The ADHD Story: Illnesses AND Diseases
Now let’s try to put these pieces together. ADHD, a few decades ago, was not very popular, at least not any more popular of a diagnosis than others in the diagnostics manuals. Let’s say that it was a quite strict diagnosis, and that people were given other labels if they didn’t quite fit the breadth and severity of old-ADHD. And let’s concede that this tightly-controlled population had a pretty high correlation to some sort of neurodivergent brain structure, that is to say they complied well with the biological explanation.
But now, ADHD is very popular, especially in terms of the subjective experience of illness. Many people resonate with this group of symptoms, far more so than other diagnostic categories and labels.
The first thing we see here is that ADHD has evolved. It has shifted from a top-down controlled “disease”, to something that many people feel really authentic about claiming as an illness.
So armed with these sophisticated ways of understanding disease and illness and subjectivity and biomedical objectivity… Perhaps a simple explanation for the growth of ADHD emerges, that it is in an expansion. The boundaries of what we legitimately experience as ADHD are growing. The kind of experiences that we once used to label in some other way, individuals all over the world are now finding it useful to label in this way. This argument lets us circumvent both the stories about OVERdiagnosing AND UNDERdiagnosing. We have entered a different landscape, where some ADHD cases are perhaps still connected to certain neurodivergent, and other ADHD-experiences are more rooted in a subjective illness experience.
But because of issues of legitimacy and validity, and the social and medical benefits of formal medical diagnosis, we are currently in a time of frenzy. Patients and doctors together are trying to catch up to a rapidly changing disease/illness. Perhaps it would have been more simple if the old-ADHD had stayed the same and some new word had been employed to talk about this subjective illness ADHD-experience, but this also would have served to elide the authentic overlapping of the disease and the illness. People who wish to protect what I am calling old-ADHD would like it purified of the illness-experience to more deeply legitimate those who pass the gates. And so on so forth, with arguments on all sides.
Conclusion
At Nightingale, we treat ADHD in this way: at a crossroads between illness and disease, and at a significant moment of evolutionary velocity, in which different patients, therapists, and doctors have different conceptions of what it is together.

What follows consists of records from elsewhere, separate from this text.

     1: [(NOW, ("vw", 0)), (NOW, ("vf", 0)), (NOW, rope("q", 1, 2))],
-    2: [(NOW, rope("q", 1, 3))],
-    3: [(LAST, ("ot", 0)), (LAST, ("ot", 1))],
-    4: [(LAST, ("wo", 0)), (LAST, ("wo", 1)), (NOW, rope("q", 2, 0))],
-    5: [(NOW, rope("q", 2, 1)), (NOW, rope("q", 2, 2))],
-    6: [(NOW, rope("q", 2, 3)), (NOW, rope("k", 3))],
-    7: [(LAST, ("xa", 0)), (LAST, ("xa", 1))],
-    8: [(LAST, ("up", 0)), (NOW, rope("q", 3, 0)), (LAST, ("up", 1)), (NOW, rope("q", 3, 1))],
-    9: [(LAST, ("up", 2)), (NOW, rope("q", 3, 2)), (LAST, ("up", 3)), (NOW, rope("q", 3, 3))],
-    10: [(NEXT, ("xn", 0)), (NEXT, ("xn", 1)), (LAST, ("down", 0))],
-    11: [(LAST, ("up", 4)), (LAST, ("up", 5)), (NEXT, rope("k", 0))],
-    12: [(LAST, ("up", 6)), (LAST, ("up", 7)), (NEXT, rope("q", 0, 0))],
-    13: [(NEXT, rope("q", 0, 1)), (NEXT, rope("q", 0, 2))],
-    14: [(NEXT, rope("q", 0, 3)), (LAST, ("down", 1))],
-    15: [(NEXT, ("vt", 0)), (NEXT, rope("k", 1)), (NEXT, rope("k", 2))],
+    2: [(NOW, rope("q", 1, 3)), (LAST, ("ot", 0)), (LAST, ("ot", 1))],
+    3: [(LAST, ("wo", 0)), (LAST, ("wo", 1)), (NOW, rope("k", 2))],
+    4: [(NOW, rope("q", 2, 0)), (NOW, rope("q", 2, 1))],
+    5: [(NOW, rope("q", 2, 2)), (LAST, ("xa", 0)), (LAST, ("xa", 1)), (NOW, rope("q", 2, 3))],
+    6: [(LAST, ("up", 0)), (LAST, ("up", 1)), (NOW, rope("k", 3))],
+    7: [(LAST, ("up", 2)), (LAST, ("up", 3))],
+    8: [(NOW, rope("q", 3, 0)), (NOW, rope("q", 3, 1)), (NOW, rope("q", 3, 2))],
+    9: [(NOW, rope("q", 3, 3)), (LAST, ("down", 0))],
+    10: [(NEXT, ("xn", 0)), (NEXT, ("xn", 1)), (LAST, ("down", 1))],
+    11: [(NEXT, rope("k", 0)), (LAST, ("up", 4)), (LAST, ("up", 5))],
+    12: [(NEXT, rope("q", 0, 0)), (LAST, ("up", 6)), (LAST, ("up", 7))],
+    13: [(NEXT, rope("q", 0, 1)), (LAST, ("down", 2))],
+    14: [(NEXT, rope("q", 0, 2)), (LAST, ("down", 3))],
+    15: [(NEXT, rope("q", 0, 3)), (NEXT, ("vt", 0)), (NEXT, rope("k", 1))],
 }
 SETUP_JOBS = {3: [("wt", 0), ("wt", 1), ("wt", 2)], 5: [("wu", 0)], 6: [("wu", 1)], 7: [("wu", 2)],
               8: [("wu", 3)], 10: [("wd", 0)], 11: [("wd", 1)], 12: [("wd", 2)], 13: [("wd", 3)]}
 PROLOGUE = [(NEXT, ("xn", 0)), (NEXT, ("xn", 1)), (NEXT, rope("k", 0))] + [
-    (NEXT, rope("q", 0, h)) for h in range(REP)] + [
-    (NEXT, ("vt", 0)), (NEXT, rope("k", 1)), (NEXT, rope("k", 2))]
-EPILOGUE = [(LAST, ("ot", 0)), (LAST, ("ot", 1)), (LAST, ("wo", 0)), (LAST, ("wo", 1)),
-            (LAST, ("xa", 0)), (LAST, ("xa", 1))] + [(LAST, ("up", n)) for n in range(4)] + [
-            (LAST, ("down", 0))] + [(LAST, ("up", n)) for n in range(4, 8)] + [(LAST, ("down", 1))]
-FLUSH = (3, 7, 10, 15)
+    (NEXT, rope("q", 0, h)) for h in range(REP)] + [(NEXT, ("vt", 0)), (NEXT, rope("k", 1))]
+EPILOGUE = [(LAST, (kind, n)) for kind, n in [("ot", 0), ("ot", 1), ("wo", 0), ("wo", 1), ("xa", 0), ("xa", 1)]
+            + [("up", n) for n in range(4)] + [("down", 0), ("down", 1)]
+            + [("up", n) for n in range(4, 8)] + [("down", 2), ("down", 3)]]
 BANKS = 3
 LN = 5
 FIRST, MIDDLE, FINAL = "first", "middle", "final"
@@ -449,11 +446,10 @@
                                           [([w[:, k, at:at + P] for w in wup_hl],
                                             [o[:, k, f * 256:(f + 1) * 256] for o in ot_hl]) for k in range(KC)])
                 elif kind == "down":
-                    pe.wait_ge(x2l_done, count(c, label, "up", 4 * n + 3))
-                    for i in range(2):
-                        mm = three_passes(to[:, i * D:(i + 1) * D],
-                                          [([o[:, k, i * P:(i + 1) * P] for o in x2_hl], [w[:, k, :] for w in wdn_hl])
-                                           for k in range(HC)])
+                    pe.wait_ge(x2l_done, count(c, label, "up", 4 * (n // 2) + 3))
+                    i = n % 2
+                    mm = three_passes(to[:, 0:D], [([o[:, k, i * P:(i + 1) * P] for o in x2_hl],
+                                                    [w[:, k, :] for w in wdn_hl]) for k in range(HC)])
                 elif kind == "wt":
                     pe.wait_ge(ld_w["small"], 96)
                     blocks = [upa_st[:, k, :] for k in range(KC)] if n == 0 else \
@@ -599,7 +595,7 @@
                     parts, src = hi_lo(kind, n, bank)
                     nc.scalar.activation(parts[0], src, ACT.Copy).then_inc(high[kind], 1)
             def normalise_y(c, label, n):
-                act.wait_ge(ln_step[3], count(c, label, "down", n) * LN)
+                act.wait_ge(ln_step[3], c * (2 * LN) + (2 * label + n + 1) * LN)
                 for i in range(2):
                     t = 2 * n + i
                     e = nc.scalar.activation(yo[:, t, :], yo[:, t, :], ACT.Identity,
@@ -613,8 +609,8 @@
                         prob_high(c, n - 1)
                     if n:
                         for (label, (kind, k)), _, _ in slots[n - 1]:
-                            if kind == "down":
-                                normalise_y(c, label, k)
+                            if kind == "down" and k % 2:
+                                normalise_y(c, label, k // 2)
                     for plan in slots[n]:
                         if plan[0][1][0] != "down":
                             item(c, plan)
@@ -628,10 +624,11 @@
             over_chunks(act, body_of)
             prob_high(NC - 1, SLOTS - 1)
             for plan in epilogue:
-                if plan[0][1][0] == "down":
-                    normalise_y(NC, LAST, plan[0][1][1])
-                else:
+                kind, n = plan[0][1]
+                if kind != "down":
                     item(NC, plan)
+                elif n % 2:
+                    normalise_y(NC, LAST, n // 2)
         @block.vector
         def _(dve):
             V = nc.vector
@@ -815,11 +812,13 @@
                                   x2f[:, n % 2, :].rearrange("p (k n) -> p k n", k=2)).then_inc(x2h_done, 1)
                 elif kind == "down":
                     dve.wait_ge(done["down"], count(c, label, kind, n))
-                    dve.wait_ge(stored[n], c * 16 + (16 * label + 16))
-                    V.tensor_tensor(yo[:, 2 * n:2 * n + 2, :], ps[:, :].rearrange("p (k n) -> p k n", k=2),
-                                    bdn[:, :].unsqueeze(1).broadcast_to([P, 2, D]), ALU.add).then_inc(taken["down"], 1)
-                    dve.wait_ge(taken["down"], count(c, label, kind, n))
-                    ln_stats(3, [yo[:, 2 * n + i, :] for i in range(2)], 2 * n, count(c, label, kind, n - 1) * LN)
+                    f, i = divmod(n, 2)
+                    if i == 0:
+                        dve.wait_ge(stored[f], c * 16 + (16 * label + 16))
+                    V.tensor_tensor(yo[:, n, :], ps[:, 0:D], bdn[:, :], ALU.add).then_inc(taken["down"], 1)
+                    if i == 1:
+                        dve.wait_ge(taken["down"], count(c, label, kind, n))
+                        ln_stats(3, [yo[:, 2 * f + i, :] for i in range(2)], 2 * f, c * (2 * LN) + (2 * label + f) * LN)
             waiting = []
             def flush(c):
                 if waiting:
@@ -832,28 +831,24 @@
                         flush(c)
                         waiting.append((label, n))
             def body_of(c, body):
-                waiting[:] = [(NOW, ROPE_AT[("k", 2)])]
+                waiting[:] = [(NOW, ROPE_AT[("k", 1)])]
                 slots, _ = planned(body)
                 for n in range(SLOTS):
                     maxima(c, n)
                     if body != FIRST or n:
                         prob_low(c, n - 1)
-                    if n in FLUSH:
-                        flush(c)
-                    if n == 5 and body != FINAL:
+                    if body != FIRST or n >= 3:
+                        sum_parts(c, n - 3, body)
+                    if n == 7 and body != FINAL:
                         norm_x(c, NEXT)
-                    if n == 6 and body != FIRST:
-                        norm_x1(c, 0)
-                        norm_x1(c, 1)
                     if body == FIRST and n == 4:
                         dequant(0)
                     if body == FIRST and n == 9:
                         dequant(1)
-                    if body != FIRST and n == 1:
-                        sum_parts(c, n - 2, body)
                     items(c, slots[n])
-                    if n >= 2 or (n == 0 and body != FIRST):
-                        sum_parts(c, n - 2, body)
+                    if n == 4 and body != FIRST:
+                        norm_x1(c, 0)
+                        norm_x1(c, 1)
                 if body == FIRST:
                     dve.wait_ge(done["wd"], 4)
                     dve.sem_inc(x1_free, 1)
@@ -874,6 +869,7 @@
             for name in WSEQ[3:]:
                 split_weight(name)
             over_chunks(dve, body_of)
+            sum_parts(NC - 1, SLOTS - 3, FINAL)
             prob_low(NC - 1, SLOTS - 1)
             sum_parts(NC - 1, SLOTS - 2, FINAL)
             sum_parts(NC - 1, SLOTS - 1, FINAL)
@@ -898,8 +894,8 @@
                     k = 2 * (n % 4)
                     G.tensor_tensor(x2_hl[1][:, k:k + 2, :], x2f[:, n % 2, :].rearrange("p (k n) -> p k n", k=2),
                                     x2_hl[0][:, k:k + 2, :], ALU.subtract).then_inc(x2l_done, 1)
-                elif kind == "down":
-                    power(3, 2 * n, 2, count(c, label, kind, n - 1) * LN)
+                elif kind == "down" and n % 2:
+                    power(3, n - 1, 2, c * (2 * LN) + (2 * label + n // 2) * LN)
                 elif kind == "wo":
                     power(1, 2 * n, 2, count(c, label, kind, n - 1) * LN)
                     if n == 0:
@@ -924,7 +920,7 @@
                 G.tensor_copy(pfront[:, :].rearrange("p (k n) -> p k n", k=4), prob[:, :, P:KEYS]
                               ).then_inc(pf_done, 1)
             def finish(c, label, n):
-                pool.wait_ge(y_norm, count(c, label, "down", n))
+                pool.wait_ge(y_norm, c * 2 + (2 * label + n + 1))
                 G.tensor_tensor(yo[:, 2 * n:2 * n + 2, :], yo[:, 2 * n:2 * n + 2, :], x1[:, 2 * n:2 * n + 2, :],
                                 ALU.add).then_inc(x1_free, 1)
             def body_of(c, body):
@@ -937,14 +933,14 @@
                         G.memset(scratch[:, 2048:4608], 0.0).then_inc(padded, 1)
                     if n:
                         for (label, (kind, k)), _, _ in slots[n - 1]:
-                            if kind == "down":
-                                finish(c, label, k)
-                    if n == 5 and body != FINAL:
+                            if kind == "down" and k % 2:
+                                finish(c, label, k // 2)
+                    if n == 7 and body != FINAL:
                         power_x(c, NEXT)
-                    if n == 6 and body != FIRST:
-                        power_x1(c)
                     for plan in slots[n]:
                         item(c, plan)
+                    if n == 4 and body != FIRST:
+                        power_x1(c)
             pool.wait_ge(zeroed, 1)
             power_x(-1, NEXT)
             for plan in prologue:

ADHD is simply another way of organizing our life experience: our inner thoughts and feelings, our trajectories and our memories, our optimists and our pessimisms. And by providing a way to organize our life it also gives us pathways to improve it. Many people are stuck on whether or not the growth in ADHD is “real” or not, with politized arguments on both sides, but ultimately they are missing the most important point.
All subjectivities are valid. In therapy, thinking you have ADHD and organizing your life with an ADHD-label is good enough for us. We work from that position, and can help from that position. This obsession that so many people have with whether or not this persons illness or that persons illness, whether hers or his or mine, is connected to an underlying biological explanation has pretty marginal utility when it comes to an individual actually living a better life.
The biological diagnostics are pretty ambiguous, from my arms length experience, and they serve functions more of legitimating the diagnosis and providing access to medicine (which can be helpful to many) rather than serving a function of “proving” any sort of underlying neurodivergence. There is no brain scanning occurring in the everyday diagnosis of ADHD. So what people are really worried about isn’t the “truth” of the biological disease, but just the legitimacy and help and support that it confers. But we all deserve that whenever we feel unwell.